▶ Exercise details: Count how many lines in the data hold the word "base", and give that number alone.

▶ Provided information:
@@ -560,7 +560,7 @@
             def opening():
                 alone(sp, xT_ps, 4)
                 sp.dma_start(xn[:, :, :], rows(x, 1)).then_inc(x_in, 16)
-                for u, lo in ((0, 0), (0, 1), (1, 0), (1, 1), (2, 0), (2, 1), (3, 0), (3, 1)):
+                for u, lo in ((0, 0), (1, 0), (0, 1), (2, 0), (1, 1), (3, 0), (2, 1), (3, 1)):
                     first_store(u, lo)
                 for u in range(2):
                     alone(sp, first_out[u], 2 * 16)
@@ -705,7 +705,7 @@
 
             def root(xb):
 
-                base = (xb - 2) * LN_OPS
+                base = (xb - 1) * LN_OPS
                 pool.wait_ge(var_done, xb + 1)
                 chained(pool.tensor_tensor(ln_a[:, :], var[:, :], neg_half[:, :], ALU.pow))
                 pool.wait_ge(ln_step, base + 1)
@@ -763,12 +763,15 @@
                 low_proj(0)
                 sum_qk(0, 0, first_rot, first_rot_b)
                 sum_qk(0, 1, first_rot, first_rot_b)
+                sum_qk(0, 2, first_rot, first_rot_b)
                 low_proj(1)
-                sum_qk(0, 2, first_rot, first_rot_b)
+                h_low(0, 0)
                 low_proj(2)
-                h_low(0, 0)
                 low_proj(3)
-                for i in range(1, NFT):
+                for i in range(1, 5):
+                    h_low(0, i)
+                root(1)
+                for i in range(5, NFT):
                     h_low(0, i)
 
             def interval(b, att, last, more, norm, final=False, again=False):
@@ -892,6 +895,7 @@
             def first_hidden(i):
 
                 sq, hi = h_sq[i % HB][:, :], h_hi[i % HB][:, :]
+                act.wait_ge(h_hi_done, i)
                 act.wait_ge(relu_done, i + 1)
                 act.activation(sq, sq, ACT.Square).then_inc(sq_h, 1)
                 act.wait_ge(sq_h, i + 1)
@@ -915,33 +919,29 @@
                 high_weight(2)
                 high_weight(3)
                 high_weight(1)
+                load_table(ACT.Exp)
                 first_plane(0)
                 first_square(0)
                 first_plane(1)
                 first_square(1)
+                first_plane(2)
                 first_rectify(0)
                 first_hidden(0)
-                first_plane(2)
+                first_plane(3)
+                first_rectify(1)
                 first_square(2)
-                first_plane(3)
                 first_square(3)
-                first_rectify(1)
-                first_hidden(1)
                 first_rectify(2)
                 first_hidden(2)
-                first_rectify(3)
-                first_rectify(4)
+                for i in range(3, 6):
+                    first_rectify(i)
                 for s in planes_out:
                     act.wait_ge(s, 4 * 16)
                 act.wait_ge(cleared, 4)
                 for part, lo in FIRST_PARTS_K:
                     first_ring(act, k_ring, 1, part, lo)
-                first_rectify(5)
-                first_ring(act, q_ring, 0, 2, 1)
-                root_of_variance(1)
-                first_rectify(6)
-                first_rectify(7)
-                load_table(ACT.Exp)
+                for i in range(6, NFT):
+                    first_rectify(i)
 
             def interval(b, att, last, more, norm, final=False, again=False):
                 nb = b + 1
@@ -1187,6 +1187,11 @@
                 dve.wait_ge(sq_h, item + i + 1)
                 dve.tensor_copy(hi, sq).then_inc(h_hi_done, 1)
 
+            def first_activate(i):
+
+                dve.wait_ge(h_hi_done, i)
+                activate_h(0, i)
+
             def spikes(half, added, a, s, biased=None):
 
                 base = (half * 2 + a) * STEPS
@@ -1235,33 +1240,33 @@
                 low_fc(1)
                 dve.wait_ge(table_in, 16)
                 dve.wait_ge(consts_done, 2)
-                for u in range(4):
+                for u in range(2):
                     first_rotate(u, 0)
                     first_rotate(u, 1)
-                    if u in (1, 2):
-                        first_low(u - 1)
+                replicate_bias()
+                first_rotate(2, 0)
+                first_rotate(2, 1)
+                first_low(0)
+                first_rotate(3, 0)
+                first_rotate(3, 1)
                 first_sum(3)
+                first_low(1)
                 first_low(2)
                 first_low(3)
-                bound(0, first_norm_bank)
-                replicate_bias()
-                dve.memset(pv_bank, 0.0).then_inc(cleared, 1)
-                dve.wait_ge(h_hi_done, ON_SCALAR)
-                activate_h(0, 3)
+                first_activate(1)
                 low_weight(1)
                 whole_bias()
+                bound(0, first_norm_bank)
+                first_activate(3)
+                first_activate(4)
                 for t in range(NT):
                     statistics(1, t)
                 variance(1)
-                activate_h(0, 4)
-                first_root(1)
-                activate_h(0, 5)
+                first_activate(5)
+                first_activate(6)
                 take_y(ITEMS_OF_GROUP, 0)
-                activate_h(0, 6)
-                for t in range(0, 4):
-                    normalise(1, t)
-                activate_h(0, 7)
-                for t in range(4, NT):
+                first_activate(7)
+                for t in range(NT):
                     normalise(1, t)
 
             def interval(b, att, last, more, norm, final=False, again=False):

▶ Finished exercise: 4